If something can fail, however unlikely, handle the failure
Many statements in code have a failure case. Some functions can return a falsy value if they cannot find their data. Many untyped objects might be missing a property. Code lasts a long time. While a particular failure case might seem impossible, chances are good that over many years of use, it will be hit. Always handle every possible failure, even if handling it is just throwing an error with a descriptive message or silently skipping some functionality.
In TypeScript:
Bad
function getDataFromApi(): {name?: string} { /* ... */ }
function sayName(name: string): void { /* ... */ }
const dbData = getDataFromApi();
sayName(dbData.name!);
In TypeScript, typically you are already forced to handle every failure (at least ones that produce a value into running code) because otherwise the compiler will give you an error. In the above example, dbData.name
may not be set, but sayName()
requires a string. This will not compile.
However, there’s a trick called a “non-null assertion” (the exclamation point above) that tells the compiler, “I know better than you; this will always exist.” That’s great if you’re right, but what if you’re wrong? A hard-to read fatal error might occur.
Good
function getDataFromApi(): {name?: string} { /* ... */ }
function sayName(name: string): void { /* ... */ }
const dbData = getDataFromApi();
sayName(dbData.name ?? 'Unknown');
There’s different ways to handle data that we expect and which isn’t there. One way would be to say throw new Error('Tried to say a name but no name could be found')

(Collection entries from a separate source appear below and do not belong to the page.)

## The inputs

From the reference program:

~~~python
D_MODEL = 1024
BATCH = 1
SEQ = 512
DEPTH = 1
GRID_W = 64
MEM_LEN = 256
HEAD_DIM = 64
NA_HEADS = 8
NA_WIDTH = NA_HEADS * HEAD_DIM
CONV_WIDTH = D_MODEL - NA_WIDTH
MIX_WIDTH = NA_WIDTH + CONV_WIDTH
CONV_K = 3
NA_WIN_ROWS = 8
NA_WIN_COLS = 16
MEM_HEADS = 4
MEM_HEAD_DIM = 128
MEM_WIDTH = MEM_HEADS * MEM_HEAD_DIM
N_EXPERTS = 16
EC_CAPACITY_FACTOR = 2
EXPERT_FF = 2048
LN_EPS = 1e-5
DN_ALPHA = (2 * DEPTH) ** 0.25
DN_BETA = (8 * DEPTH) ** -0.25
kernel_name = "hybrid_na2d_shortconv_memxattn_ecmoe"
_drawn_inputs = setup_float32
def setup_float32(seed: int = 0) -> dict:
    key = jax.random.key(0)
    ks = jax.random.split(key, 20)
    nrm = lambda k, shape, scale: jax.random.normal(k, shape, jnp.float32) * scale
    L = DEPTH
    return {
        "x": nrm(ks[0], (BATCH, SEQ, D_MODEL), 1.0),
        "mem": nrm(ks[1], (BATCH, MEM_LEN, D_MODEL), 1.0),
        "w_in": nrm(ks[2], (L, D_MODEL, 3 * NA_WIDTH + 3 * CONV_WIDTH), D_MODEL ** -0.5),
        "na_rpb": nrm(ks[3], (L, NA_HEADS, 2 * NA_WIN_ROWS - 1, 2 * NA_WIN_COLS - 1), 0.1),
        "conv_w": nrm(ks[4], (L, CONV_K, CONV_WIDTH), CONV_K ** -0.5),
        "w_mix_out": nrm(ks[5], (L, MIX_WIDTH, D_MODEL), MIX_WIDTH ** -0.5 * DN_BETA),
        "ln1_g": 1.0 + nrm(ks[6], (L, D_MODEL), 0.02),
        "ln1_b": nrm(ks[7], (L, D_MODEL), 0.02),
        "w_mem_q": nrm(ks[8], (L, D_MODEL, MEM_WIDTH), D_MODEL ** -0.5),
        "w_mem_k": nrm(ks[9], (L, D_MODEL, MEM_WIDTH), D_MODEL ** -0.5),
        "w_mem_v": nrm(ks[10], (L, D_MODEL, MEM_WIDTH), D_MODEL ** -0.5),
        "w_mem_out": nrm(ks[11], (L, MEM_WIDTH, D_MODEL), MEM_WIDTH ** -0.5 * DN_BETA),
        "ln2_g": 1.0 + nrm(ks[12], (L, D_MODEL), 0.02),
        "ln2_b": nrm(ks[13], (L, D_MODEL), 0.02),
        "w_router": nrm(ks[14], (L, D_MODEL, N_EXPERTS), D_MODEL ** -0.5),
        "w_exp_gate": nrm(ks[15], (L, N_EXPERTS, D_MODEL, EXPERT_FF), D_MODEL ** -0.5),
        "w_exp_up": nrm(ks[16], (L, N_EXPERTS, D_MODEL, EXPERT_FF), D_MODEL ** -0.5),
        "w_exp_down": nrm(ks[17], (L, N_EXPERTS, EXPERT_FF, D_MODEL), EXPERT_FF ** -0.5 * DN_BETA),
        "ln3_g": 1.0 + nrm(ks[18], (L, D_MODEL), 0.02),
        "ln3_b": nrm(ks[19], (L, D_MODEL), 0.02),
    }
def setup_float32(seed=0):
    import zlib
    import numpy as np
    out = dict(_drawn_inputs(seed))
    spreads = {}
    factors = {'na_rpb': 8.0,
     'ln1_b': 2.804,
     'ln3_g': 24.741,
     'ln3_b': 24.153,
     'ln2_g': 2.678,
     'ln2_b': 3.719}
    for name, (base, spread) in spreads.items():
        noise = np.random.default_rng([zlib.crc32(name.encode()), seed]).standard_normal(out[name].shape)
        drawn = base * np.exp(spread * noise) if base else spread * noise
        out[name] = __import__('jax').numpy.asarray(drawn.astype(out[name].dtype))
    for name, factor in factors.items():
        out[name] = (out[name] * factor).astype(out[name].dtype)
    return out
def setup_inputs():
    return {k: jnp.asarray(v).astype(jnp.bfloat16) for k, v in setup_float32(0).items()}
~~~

. That error message would be easy to locate in the code for debugging. However, maybe we don’t care and just want to print something. In that case, we can provide a fallback without much effort.
In PHP:
Bad
function get_data_from_db(): array { /* ... */ }
function say_name( string $name ): void { /* ... */ }
$db_data = get_data_from_db();
say_name( $db_data['name'] );
It’s very common when working with a MySQL database in PHP to query a table and assign the results to an array, assuming that the array values are all what we expect them to be. It’s not uncommon for that assumption to be false, causing fatal errors with hard-to-read messages. Sometimes PHP doesn’t even throw an error and silently logs a warning instead, which means the developers will probably never know about the problem at all.
Good
function get_data_from_db(): array { /* ... */ }
function say_name( string $name ): void { /* ... */ }
$db_data = get_data_from_db();
say_name( $db_data['name'] ?? 'Unknown' );
As mentioned above, we have many options for dealing with missing data. We could throw new \Exception('Tried to say a name but no name could be found');
, or we could silently skip the function call, or – as in this example – we could provide a fallback.
So, how do I write good code?
- Code is read more often than it is written. Write code for humans to read.
- Code is changed more often than it is added. Always look for ways to make existing code easier to read.
- Writing code usually means focusing on the goal, not the process. Take time to do the right thing with names, error handling, comments, function sharing, and function arguments.